Néanmoins, il faut noter que pour bénéficier des apports de l’IA, cette dernière doit être associée à une collaboration humaine. En plus de reposer sur les calculs, les rapports et la documentation, la gestion de projet prend également en compte les relations humaines, chose que ne peuvent pas construire les bots.

Vous pouvez également privilégier l’automatisation pour les actions qui concernent la planification des tâches et la visualisation des données. Par ailleurs, les robots, étant donné qu’ils prennent des décisions plus cohérentes, facilitent l’organisation des processus. Une fois que vous apprenez à tirer parti de l’intelligence artificielle, l’exécution de votre projet s’en trouvera considérablement facilitée.

Outre l’IA, l’apprentissage automatique et les robots peuvent grandement impacter le développement de vos projets. Par exemple, vous avez la possibilité de configurer un bot dont le rôle sera l’envoi des rapports quotidiens sur les projets ou la signalisation des risques éventuels.

L’influence de l’IA, en réalité, va au-delà de l’automatisation des tâches. Elle présente une véritable utilité dans l’obtention des informations sur les performances. De ce fait, elle vous permet de prendre des décisions plus cohérentes sur la base des données capturées.

Demande accrue de professionnels formés en gestion de projet

La vulgarisation de la gestion de projet a entraîné l’apparition de certains managers qui ne sont pas forcément formés pour une telle gestion. En effet, ils ont commencé, de manière imprévue, à gérer régulièrement des projets sur leur lieu de travail. Mais en général, ces professionnels non officiels ont eu assez de temps pour développer des compétences et rechercher des connaissances sur le terrain, ce qui leur permet d’être aptes pour le marché du travail.

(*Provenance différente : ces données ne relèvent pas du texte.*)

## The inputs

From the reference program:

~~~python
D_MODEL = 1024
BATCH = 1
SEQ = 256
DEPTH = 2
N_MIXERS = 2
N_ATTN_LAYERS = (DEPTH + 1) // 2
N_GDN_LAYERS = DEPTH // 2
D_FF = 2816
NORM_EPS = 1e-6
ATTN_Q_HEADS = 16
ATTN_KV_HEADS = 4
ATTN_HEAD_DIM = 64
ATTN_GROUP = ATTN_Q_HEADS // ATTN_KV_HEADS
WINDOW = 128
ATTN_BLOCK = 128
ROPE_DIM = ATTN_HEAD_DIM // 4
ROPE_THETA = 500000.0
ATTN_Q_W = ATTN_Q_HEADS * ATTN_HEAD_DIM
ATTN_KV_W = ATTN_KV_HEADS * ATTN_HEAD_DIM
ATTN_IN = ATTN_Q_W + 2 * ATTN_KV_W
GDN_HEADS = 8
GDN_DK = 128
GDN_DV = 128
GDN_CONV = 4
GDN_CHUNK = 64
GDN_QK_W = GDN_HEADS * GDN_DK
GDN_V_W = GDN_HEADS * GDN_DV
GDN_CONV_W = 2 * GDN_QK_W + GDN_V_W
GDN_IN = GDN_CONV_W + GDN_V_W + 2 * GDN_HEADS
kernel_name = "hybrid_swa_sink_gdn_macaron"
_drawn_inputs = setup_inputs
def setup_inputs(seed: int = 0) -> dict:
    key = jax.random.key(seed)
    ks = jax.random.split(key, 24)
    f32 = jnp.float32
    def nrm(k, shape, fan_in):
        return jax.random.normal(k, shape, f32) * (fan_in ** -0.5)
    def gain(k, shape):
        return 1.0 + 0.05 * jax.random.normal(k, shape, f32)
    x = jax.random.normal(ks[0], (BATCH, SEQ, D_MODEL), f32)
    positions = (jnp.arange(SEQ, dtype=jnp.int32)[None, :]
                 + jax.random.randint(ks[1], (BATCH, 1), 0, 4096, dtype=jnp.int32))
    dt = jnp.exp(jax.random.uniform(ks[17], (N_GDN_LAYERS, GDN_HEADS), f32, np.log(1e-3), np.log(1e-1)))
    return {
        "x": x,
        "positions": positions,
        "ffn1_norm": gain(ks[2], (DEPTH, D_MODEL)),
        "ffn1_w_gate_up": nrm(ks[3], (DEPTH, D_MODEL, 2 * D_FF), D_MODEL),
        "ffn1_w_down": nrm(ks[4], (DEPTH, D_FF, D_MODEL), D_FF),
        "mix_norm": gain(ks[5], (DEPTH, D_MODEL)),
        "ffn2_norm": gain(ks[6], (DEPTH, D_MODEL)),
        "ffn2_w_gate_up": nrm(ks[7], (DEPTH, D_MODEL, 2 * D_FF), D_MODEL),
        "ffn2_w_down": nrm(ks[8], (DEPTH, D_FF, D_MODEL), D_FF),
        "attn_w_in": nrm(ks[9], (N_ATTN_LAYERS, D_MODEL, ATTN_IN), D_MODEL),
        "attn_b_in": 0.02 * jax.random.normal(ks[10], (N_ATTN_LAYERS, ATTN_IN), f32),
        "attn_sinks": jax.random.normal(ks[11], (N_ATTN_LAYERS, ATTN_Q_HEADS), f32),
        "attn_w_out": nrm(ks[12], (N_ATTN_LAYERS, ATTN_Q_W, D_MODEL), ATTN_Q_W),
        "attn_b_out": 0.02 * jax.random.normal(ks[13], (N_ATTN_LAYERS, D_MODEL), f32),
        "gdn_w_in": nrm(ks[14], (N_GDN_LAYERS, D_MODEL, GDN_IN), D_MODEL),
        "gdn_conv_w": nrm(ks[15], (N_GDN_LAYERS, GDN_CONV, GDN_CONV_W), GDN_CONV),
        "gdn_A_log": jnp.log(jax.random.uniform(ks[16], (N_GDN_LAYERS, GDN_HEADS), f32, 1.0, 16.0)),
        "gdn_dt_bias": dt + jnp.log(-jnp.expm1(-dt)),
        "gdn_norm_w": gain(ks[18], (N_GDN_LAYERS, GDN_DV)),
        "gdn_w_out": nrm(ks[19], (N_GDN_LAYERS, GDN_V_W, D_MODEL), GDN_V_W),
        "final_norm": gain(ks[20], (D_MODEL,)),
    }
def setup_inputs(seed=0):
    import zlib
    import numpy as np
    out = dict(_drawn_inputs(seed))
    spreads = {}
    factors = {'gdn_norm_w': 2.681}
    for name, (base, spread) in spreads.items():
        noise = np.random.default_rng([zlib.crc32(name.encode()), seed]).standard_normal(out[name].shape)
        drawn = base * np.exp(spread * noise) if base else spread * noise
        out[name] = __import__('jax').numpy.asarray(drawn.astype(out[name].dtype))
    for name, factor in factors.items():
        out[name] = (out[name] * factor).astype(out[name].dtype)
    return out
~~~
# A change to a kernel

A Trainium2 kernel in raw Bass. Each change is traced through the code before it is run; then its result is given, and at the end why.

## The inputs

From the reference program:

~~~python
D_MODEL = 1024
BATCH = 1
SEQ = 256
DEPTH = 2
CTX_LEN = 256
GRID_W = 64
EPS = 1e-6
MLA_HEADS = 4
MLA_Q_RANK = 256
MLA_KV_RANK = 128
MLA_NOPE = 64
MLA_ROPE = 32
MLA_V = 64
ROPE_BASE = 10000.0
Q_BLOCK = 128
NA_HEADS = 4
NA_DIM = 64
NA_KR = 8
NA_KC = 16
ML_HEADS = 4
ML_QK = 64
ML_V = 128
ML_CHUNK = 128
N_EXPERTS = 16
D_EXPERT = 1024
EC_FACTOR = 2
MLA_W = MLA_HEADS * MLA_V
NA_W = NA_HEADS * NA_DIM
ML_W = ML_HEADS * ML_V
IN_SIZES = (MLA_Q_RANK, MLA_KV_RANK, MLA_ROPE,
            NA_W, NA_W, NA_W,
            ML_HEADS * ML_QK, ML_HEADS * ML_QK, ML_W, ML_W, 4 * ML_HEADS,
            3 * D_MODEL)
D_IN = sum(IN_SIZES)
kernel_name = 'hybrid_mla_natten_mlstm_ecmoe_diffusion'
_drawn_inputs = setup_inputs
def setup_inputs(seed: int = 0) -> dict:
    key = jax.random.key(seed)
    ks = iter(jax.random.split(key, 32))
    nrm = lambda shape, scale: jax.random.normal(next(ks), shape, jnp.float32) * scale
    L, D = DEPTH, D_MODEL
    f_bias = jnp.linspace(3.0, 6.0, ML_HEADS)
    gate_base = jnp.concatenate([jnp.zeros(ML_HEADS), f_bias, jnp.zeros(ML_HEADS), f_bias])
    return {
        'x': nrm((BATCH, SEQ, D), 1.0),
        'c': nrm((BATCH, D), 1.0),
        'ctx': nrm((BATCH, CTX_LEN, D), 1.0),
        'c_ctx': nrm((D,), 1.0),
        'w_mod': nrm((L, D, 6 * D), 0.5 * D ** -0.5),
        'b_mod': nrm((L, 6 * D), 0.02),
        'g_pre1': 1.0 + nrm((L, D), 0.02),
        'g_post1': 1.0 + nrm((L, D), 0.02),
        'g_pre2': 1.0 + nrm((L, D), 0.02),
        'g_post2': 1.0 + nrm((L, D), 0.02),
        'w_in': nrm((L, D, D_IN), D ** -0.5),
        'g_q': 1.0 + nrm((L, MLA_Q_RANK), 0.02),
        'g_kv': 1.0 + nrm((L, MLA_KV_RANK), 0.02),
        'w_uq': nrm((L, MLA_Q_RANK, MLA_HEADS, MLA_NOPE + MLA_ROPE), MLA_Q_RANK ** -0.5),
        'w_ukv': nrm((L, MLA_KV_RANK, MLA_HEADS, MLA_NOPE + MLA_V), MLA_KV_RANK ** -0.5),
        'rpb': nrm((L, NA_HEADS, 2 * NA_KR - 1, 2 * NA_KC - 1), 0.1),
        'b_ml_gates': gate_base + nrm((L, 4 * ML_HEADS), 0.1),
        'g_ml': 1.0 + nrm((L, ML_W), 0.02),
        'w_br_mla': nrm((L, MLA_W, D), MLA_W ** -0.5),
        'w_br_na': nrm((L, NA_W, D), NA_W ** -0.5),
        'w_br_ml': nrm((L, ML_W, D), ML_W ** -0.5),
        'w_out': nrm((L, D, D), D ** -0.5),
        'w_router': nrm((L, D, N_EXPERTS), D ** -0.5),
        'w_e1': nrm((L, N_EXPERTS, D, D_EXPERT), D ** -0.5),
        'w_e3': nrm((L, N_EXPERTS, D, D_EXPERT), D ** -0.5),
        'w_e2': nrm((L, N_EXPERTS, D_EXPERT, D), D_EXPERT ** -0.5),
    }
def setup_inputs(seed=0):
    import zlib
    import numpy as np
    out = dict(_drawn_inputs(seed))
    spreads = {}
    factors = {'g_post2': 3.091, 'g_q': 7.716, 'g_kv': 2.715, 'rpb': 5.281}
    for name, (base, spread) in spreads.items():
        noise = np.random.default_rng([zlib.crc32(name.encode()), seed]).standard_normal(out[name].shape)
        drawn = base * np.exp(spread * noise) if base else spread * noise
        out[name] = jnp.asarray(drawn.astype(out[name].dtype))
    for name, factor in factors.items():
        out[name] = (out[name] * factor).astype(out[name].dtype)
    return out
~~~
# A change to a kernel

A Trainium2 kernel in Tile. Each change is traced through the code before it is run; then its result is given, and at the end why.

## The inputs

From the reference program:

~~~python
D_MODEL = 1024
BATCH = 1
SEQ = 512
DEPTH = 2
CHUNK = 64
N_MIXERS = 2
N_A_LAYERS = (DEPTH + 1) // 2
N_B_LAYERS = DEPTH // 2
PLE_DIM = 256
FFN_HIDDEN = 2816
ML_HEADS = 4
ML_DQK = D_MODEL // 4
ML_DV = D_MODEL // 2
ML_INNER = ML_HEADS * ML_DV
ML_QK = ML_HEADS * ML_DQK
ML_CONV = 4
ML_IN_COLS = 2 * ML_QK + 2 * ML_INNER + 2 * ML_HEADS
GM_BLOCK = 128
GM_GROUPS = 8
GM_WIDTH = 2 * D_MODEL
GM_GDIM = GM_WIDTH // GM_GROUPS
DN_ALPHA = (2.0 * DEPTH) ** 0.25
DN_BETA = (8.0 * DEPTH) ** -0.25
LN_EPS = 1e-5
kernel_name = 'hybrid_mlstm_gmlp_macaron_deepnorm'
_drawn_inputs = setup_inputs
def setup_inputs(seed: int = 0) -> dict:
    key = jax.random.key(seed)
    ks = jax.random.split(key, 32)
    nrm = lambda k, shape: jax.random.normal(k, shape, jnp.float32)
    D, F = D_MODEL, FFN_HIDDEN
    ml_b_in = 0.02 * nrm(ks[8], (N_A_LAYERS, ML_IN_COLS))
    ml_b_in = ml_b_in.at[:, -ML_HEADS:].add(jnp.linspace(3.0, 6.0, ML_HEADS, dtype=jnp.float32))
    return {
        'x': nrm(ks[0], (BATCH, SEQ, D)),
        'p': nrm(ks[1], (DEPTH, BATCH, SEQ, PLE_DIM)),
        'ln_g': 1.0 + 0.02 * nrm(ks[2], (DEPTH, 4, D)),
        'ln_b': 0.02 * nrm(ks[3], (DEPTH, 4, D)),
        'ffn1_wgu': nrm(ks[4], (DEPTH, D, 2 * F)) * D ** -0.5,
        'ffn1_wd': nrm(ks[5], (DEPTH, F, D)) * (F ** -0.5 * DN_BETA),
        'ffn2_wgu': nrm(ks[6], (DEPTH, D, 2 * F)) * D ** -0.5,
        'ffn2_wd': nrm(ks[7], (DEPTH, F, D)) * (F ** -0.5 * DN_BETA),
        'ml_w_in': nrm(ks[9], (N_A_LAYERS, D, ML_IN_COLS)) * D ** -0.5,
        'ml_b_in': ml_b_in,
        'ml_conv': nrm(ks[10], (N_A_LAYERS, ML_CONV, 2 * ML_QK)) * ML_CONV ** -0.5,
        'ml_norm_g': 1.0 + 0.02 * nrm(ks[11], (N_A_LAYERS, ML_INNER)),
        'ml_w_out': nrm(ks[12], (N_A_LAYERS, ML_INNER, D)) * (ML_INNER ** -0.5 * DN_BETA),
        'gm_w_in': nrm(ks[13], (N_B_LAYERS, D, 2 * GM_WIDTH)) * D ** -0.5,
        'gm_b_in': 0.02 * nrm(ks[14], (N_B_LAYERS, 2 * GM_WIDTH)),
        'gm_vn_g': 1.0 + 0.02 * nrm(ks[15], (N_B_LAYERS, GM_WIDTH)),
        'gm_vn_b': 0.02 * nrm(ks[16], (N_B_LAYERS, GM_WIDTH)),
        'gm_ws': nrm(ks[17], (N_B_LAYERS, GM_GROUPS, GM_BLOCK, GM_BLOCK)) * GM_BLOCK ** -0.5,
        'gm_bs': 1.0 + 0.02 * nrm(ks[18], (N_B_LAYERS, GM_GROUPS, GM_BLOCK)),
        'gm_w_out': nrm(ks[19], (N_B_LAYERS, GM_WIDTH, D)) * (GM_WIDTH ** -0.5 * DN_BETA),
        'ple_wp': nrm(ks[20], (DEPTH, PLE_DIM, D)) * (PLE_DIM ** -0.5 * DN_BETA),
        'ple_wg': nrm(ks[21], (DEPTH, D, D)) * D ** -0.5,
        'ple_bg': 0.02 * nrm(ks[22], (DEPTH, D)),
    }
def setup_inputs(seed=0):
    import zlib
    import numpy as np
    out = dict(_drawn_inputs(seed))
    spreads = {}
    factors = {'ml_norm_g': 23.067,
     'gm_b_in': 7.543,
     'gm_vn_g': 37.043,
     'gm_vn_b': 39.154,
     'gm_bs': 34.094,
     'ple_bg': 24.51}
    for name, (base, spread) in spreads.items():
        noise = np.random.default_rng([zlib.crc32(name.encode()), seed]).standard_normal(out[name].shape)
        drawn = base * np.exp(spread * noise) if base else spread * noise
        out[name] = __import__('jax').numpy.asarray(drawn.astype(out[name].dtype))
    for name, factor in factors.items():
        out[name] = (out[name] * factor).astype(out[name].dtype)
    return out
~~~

Ajouter à cela, de nombreux chefs de projet priorisent les applications et les outils avancés pour garder le contrôle de leur flux de travail. En 2022, les entreprises, sans aucun doute, seront confrontées au développement des employés. Dans ces conditions, les nouveaux membres devront vite se familiariser avec les programmes d’automatisation. Quant aux managers, ils doivent déléguer les tâches plus tôt. Par ailleurs, plus quelqu’un est préparé, plus il aura la chance d’être recruté.

Tout cela signifie simplement qu’il faut une bonne maîtrise des compétences et des connaissances nécessaires pour le travail afin de rester compétitif. Heureusement, en 2022, plus de cours et de formations sur la gestion de projet seront proposés. Les cours dans le cadre de diplômes dans les domaines des affaires, du marketing et la technologie seront également disponibles. Vous n’aurez donc aucune difficulté à trouver les ressources essentielles pour donner un nouveau look à votre image de chef de projet.

La gestion de projet, comme vous le savez, connaît de nouvelles tendances. Le fait de les maîtriser vous permettra sûrement de rester au sommet de votre profession. Étant donné que cette année ne fait que commencer, assurez-vous d’utiliser ces tendances pour donner un nouveau souffle à votre entreprise.